Saying “no” sees me going back into myself, switching off from the conversion as I find myself apologising internally to Dan, and hating myself for the lie. Saying “yes” has me on pins willing whoever has asked me the question not to ask more. If I have to say OUT LOUD that he is dead, then a) it sends a shudder through me like I’ve reawakened a terrible pain and b) the questioner almost always looks shocked and offers pity and I hate being pitied and will feel cross for drawing attention to myself in a way that is so dramatic. Or, they may just say ‘oh, right’ and carry on, at which point I feel anger and dismay that they could be so dismissive of the worst thing ever. I don’t care that they never knew Dan, how funny and kind and friendly he was. I want them to weep.

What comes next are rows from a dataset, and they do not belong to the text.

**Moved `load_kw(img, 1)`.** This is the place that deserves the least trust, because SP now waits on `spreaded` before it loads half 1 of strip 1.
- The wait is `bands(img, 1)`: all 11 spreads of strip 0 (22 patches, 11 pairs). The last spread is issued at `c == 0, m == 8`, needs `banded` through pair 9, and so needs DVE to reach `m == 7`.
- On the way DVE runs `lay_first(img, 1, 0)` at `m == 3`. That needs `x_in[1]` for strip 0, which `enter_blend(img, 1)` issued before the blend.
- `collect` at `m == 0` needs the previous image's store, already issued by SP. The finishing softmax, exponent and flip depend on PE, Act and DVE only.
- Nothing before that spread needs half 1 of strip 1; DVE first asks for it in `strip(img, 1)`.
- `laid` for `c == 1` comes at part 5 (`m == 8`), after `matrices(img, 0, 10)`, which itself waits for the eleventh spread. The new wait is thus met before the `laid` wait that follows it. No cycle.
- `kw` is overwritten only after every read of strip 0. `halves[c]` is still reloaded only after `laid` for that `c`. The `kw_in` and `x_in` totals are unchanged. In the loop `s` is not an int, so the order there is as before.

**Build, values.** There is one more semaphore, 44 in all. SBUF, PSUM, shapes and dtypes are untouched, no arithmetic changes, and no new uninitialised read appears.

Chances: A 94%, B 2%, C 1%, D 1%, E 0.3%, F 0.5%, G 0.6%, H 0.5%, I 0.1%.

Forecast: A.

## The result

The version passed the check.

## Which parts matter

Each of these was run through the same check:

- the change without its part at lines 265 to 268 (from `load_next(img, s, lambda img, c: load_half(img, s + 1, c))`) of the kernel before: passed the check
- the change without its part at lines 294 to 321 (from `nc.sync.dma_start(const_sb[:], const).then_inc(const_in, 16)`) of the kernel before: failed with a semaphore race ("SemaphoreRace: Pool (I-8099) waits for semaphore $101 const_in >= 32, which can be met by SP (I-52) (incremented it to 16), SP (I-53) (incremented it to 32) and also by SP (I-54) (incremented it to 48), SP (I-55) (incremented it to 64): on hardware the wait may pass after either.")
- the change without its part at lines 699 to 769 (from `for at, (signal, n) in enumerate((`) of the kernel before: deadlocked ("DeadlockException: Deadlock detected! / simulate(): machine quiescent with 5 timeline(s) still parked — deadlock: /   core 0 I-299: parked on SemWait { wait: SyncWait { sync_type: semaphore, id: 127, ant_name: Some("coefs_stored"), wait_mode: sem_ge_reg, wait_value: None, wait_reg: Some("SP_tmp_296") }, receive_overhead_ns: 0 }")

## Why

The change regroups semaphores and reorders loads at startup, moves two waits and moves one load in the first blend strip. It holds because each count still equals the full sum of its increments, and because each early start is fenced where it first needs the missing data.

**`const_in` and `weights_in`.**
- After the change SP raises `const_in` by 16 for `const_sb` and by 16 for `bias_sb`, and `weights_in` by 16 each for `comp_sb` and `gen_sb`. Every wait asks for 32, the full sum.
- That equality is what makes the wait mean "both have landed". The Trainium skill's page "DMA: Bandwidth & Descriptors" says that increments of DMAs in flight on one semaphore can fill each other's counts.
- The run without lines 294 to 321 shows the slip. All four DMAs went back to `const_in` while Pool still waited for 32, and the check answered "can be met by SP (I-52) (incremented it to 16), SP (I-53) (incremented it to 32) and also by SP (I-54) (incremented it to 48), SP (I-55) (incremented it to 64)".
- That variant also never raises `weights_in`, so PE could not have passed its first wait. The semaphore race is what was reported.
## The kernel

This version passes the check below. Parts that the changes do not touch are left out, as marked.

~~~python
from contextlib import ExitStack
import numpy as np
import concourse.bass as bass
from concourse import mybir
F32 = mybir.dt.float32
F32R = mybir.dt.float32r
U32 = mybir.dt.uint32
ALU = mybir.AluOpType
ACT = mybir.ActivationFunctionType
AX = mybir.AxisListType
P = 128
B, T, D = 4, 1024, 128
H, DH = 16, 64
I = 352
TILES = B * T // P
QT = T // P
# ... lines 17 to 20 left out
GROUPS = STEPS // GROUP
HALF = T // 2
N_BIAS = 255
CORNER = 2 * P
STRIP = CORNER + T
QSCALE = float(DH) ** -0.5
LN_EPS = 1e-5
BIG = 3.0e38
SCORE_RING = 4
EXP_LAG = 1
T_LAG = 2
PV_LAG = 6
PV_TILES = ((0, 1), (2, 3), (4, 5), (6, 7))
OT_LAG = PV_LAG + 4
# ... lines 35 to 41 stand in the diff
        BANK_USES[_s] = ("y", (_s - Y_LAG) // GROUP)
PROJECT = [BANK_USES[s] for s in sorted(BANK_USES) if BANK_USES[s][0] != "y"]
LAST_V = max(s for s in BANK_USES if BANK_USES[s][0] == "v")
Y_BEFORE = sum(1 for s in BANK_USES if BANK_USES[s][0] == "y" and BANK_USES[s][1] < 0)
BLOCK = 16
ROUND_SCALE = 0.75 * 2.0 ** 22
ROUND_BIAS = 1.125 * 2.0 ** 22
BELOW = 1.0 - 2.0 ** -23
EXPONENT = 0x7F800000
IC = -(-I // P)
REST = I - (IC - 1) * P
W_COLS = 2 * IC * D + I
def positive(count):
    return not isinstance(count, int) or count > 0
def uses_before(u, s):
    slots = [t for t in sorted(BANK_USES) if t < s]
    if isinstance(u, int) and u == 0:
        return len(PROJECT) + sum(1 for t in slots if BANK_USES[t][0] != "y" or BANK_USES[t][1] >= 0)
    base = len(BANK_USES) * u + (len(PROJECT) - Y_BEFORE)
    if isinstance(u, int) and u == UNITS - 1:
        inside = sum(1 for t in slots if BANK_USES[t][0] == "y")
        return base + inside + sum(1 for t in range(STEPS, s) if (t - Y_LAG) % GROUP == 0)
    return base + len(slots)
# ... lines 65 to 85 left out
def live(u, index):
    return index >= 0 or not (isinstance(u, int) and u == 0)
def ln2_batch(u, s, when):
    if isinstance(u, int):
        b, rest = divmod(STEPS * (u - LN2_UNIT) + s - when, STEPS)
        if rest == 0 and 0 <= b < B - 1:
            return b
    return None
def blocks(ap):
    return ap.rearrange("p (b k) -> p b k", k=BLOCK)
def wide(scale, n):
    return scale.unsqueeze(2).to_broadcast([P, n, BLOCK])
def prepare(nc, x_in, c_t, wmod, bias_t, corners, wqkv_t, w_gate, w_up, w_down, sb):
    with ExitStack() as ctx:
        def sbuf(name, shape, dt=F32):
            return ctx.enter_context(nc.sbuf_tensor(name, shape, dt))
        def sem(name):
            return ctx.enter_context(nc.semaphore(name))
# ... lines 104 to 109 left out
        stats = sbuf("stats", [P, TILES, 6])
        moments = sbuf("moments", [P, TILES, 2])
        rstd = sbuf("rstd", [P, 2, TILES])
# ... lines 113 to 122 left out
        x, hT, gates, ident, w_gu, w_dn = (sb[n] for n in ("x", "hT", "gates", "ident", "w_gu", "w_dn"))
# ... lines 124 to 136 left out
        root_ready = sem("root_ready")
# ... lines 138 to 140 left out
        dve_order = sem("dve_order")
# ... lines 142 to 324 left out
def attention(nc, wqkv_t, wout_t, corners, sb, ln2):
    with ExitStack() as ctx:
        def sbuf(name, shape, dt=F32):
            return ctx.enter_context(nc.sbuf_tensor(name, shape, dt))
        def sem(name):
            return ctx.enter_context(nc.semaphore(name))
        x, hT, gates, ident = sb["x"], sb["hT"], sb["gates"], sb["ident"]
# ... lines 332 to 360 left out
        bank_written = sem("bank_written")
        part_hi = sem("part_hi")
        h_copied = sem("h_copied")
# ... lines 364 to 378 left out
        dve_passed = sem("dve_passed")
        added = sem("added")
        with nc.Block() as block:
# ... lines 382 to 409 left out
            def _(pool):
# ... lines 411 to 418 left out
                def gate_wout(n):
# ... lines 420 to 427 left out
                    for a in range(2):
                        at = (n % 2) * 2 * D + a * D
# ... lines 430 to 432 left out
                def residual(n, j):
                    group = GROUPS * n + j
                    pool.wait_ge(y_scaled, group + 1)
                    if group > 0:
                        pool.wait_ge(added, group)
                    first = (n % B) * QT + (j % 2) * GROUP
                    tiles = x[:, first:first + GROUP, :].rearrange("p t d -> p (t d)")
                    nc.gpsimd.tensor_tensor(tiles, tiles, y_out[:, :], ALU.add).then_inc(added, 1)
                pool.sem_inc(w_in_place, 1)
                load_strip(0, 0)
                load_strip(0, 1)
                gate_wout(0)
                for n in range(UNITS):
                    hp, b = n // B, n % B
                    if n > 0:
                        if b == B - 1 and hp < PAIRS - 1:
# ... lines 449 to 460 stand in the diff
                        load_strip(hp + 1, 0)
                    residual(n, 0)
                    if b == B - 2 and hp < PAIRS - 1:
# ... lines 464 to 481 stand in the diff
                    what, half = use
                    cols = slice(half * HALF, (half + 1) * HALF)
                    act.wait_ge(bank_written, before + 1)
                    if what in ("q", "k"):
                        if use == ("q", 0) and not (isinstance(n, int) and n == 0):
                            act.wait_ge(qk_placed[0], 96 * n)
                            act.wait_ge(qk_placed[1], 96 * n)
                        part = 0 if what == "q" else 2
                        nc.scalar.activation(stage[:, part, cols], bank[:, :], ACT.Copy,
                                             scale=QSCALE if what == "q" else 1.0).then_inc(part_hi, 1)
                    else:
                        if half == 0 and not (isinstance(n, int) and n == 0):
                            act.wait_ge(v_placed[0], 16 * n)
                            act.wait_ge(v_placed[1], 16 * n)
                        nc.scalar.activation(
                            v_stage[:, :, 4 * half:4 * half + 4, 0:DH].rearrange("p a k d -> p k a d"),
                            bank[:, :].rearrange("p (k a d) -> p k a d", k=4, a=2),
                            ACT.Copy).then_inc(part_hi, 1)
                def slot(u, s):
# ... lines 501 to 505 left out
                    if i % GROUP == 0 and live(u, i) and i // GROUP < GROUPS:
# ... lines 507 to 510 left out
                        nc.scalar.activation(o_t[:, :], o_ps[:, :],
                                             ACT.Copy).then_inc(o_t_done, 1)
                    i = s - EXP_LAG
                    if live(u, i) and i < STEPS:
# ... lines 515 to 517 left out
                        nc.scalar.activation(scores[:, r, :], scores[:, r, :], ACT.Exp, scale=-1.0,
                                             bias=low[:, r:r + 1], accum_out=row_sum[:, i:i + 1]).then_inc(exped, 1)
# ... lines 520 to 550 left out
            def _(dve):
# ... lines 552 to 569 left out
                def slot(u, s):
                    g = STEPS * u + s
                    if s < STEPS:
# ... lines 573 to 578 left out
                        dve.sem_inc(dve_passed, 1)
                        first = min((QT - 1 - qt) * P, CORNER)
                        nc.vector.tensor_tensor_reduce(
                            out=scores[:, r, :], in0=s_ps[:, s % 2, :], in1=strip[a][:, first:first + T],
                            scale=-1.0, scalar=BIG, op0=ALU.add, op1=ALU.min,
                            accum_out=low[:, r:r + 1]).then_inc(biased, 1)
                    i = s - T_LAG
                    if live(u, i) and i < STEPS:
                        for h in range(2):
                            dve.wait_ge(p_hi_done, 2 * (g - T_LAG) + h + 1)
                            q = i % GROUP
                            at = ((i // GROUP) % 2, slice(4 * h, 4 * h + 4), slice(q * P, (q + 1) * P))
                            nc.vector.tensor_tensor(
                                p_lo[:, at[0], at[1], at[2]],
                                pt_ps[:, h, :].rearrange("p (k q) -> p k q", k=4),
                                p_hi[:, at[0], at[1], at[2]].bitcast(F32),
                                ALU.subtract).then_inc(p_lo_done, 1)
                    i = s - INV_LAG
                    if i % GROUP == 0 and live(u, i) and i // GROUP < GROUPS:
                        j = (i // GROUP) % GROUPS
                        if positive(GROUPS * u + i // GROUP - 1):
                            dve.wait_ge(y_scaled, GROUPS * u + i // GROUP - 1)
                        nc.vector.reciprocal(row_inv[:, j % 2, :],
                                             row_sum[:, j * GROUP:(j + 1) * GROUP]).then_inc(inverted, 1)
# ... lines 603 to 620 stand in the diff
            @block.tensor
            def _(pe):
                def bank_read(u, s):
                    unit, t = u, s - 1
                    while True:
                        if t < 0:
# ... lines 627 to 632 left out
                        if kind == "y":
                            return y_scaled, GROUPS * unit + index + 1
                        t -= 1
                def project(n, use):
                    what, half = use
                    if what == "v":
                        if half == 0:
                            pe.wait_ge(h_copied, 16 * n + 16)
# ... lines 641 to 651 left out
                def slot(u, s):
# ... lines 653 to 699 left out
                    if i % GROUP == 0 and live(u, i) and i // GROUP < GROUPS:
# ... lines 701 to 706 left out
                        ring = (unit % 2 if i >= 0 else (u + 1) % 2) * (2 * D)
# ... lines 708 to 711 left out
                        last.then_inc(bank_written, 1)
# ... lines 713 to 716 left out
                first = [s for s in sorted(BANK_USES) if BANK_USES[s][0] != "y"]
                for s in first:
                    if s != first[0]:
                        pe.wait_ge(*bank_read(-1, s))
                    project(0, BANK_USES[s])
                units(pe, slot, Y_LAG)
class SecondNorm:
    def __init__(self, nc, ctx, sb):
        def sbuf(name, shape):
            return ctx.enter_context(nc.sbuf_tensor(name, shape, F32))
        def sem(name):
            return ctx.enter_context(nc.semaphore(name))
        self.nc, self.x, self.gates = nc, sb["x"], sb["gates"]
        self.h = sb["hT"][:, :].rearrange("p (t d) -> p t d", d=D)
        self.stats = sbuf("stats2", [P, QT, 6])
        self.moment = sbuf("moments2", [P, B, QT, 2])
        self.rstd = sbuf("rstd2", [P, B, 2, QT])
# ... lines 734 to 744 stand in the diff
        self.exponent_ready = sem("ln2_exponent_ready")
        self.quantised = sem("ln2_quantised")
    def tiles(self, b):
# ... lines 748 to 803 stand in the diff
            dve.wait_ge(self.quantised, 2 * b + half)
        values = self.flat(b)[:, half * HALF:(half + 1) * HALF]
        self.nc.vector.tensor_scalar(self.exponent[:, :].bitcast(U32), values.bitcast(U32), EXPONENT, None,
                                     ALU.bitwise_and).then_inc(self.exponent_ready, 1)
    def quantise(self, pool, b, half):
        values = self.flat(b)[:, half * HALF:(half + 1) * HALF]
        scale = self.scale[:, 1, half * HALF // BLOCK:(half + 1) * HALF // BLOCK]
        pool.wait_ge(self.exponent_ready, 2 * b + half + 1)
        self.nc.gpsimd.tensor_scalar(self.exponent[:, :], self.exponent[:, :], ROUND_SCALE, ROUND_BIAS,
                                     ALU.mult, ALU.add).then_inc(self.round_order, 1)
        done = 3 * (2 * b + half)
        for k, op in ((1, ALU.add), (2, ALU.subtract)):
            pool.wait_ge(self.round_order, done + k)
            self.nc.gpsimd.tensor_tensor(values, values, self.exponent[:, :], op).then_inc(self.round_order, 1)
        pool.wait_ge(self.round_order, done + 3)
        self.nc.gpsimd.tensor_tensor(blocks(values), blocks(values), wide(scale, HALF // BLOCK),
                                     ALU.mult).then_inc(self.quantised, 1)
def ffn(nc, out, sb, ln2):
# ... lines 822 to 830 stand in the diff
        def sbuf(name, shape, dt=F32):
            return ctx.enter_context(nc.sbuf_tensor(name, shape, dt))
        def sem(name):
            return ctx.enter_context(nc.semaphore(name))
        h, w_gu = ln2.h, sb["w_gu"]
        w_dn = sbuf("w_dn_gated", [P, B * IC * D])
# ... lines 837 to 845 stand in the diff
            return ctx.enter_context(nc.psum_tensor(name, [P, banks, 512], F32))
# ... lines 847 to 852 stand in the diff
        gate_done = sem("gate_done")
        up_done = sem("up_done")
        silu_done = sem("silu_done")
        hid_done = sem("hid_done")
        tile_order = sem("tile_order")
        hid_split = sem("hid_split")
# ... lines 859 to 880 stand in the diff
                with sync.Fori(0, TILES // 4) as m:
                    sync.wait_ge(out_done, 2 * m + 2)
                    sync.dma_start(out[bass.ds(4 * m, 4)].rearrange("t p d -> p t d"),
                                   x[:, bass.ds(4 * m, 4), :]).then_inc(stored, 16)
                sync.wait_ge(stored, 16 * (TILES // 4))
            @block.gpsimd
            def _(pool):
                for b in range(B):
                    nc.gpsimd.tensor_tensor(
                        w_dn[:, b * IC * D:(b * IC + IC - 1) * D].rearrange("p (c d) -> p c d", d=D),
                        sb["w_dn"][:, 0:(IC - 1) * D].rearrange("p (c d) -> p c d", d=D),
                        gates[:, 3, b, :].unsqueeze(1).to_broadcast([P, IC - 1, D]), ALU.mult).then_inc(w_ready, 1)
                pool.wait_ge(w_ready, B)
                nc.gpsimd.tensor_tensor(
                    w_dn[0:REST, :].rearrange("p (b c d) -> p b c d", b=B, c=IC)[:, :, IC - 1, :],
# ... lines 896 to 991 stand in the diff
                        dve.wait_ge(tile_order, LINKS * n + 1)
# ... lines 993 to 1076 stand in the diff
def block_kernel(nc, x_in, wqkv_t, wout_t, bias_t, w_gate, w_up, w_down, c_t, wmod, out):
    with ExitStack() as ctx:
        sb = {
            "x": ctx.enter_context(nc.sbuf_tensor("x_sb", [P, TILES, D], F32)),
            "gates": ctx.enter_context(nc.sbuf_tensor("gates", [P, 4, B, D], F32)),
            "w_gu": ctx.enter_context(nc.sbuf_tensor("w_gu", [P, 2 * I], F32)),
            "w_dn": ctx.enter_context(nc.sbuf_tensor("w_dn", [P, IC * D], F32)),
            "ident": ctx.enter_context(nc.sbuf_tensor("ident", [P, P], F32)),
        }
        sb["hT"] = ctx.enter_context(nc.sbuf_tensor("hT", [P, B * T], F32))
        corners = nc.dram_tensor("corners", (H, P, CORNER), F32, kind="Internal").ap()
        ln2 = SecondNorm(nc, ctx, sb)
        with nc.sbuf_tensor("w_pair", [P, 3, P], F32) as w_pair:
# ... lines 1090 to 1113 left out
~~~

So, the whole conversation is a series of damnations for me, and for the person asking the question. Neither of us win. The hyperalertness I feel when in that kind of setting is exhausting. And if I do manage to convey that I am middowed, there is no relief in having shared the fact. I find myself shutting down, switching off from the conversation, thoughts and emotions ping-ponging round my brain and body. Dan is dead. Really? I still can’t quite believe it. But every time I voice it, I feel I make it more real. And there is no comfort in that.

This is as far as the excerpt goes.